В этом заложен еще один ключевой принцип, который принимал в расчет Мэнсон: наряду с повторением, он использовал изоляцию. На ранчо Спана не было газет, не было часов. Оборвав связи своей группы с остальным обществом, Мэнсон создал на этой вневременной территории свое собственное тесное сообщество, со своей собственной системой ценностей. Оно было замкнутым, целостным, самодостаточным — и постоянно конфликтовало с окружавшим его миром.
Он использовал секс. И еще была любовь, много любви. Не обратить на это внимание — значит не заметить одну из наиболее прочных связей, державших “Семью” вместе. Любовь основывалась на их обычаях делиться всем со всеми, их общих проблемах и удовольствиях, их отношениях с Чарли. Они были настоящей “Семьей” во всех смыслах этого слова, социологической ячейкой со своими братьями, сестрами и приемными детьми, вращавшейся вокруг доминирующей фигуры всезнающего, всесильного патриарха. Готовка пищи, мытье посуды, уборка, шитье — все те обязанности по дому, которые они ненавидели в собственных семьях, теперь исполнялись с готовностью, поскольку радовали Чарли.
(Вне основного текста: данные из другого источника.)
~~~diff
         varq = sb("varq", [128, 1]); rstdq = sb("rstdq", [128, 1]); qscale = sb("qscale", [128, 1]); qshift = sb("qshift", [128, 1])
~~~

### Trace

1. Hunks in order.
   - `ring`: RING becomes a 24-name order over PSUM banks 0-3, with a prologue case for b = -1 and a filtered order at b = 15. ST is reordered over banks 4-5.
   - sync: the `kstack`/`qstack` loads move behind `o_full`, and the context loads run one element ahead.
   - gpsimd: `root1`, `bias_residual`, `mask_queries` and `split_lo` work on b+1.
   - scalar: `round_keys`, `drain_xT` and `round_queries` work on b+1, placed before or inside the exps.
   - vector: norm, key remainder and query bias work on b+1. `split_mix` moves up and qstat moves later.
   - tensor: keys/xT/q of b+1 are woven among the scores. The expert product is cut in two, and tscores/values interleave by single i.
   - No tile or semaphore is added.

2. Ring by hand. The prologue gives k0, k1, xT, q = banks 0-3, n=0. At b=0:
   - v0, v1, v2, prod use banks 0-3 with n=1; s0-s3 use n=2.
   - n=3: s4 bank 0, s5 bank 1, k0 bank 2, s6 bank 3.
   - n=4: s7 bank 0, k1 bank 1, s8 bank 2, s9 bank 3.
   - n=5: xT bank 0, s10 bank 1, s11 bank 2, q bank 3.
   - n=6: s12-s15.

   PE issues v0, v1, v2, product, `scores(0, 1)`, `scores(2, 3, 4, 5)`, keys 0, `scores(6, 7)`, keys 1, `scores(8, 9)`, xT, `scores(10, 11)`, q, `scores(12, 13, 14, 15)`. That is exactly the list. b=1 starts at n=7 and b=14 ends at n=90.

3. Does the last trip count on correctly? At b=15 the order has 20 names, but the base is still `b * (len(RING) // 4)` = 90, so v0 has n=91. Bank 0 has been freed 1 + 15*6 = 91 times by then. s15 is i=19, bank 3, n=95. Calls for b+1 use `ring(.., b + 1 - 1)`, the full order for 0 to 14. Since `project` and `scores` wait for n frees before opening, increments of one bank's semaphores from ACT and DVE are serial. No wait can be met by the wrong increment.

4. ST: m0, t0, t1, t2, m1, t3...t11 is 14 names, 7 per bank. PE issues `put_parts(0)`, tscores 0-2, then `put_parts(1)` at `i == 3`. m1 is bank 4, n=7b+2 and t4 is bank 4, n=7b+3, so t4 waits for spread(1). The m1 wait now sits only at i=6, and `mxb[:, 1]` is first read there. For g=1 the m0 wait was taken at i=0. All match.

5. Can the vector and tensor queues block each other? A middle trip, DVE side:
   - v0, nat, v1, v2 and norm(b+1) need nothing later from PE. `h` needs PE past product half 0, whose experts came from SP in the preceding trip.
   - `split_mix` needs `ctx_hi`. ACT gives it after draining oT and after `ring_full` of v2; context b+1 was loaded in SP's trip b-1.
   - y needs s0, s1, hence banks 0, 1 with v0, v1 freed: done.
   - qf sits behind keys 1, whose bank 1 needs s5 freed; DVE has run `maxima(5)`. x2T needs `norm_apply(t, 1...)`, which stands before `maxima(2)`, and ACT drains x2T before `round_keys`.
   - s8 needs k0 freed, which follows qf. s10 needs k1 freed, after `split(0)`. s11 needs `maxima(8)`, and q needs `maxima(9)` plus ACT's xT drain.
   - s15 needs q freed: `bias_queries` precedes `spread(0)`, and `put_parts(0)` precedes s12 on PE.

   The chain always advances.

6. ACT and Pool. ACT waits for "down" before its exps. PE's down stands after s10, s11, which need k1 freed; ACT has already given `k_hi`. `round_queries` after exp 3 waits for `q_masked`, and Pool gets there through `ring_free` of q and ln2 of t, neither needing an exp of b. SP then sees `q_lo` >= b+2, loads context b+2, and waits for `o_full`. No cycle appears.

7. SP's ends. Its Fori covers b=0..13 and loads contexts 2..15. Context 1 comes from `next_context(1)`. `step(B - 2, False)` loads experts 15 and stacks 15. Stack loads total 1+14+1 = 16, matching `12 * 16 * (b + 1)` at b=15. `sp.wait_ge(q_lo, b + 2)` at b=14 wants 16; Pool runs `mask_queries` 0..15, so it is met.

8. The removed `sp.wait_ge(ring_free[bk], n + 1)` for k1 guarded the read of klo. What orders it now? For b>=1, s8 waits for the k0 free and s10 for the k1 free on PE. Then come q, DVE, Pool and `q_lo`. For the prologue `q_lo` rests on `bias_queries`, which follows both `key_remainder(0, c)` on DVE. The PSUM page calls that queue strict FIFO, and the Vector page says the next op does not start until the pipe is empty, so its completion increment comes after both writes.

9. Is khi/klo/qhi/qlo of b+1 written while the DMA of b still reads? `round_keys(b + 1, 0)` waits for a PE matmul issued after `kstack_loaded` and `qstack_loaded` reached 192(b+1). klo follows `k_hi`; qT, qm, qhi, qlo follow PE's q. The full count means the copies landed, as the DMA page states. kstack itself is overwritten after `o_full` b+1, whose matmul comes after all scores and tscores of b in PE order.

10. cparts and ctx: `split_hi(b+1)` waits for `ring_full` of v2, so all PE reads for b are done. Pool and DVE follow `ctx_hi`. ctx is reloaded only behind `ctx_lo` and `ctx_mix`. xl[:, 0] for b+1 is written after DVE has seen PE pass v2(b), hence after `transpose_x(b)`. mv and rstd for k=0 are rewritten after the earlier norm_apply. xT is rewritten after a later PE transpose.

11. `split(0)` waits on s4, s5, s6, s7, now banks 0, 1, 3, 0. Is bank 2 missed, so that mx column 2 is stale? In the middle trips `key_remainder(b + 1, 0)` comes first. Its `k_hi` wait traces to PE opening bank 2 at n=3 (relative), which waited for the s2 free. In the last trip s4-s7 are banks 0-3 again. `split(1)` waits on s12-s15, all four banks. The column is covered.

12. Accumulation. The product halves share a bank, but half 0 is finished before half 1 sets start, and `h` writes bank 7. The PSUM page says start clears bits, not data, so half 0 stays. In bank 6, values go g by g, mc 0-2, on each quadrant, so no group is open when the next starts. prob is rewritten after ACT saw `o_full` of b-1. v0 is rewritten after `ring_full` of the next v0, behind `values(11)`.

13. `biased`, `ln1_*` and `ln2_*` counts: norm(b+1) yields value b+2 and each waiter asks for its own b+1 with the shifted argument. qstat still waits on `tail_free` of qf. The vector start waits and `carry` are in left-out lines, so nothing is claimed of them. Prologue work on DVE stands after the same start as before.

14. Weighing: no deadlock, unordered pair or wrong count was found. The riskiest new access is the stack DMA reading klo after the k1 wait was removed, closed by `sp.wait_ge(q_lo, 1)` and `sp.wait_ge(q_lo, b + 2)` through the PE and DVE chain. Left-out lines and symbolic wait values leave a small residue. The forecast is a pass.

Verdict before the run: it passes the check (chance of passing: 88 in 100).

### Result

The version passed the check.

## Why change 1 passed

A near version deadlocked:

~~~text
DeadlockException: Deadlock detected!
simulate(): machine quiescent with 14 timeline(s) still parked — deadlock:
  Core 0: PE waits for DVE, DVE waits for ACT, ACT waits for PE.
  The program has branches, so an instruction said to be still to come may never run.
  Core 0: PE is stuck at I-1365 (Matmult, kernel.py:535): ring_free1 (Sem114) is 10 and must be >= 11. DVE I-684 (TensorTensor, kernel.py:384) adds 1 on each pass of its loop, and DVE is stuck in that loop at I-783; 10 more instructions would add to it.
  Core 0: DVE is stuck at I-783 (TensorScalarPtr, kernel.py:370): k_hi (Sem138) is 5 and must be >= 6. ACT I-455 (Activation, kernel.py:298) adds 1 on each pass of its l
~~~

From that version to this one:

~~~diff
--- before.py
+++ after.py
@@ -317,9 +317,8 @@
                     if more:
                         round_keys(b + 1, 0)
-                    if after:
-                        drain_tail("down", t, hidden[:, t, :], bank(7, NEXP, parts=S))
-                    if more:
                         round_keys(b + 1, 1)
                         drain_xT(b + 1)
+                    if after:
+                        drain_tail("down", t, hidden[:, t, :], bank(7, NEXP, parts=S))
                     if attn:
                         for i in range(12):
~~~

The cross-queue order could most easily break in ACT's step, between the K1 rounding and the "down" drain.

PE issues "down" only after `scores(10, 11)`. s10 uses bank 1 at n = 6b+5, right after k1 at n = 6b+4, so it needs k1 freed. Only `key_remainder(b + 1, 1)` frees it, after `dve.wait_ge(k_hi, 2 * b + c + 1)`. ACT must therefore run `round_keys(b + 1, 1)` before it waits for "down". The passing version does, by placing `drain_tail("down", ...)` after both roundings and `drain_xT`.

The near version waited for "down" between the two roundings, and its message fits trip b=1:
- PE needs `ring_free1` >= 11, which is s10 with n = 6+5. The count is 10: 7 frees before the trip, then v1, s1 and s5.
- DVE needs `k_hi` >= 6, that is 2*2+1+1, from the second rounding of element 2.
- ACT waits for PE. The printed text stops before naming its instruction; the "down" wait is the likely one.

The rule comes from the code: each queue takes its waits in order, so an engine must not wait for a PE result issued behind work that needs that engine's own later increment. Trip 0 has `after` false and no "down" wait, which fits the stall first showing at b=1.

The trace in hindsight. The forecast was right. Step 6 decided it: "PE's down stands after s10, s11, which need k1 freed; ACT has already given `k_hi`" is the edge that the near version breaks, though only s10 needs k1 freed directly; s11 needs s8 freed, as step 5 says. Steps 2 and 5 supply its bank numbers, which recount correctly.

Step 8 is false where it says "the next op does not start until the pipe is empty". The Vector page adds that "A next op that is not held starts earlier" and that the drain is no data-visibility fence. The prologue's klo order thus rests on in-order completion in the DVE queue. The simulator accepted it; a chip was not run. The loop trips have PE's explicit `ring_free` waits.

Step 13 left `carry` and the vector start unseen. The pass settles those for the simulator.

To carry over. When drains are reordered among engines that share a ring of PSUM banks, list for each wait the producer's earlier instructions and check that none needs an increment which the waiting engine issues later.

Он использовал страх — и очень, очень эффективно. Овладел ли Мэнсон этой техникой в тюрьме или дошел до нее позднее, неизвестно, — но то был один из наиболее мощных инструментов его контроля над остальными. Возможно, в нем крылось и еще кое-что. Как заметил в своей статье в “Ньюсуик” профессор Стэн-фордского университета Филип Зимбардо, долго занимавшийся изучением преступности и производимых ею эффектов, “поднимая уровень страха вокруг себя, ты заставляешь свой собственный страх казаться более нормальным и социально приемлемым”. Собственный страх Мэнсона граничил с паранойей.
Он учил, что жизнь — лишь игра. Сегодня они будут вооруженными саблями пиратами, разрубающими пополам всякого, кто осмелится прыгнуть на палубу их воображаемого корабля; назавтра они сменят костюмы и превратятся в индейцев, крадущихся по следам отряда ковбоев, или станут ведьмами и чертями, творящими заклятия. Игра. Но за всеми масками скрывался один и тот же рефрен: "мы" и "они", кто кого. Как показал на суде доктор Хочман, “я полагаю, историей доказано, что простейший способ склонить кого-то к убийству — это убедить в том, что вокруг сплошные чужаки. Они это они, а мы — это мы, и они отличаются от нас”.
Фрицы. Япошки. Узкоглазые. Свиньи.
С помощью частой смены имен и ролей Мэнсон создал собственную банду шизофреников. Малышку Сьюзен Аткинс, певшую в церковном хоре и ухаживавшую за матерью, когда та умирала от рака, никак нельзя винить в том, что сделала Сэди Мэй Глютц.
Мэнсон вытащил на поверхность их латентную ненависть, их врожденную склонность к насилию садистского толка, сфокусировав их на едином общем враге, на истеблишменте. Он лишил жертвы личностей, превратив их в символы. Гораздо проще ткнуть ножом в символ, чем в живого человека.
Он преподал своим последователям абсолютно аморальную философию, которая полностью оправдывала любые их поступки. Если все хорошо, то ничего плохого не может быть. Если ничто не реально, а вся жизнь — лишь игра, тогда нет смысла сожалеть и раскаиваться.
Если им требовалось нечто, чего нельзя было отыскать в мусорных баках или в общей куче тряпья, они шли на воровство. Шаг за шагом. Попрошайничество, мелкие кражи, проституция, взломы, вооруженные ограбления и, наконец, без всякой выгоды для себя, лишь потому, что на это есть воля Чарли, а воля Чарли — это воля Сына Человеческого, последний шаг, окончательный акт пренебрежения к истеблишменту, наиболее позитивное доказательство их абсолютной приверженности идеям Мэнсона: убийство.
Шутники говорили: “Семью, которая убивает, не разлить и водой”. За черным юмором прячется истина. Знание о том, что ими нарушена самая строгая заповедь христианства, создавало узы, тем более крепкие, что это общее знание было их тайной, только их секретом.
Он использовал религию. Мэнсон не просто находил опору для многих своих постулатов на страницах Библии, но и часто давал понять, что сам является вторым земным воплощением Христа. У него были свои двенадцать апостолов, даже больше в несколько раз; не один Иуда, а целых два — Сэди и Линда; он уходил в пустыню, на ранчо Баркера; у него был и собственный Суд — во Дворце юстиции.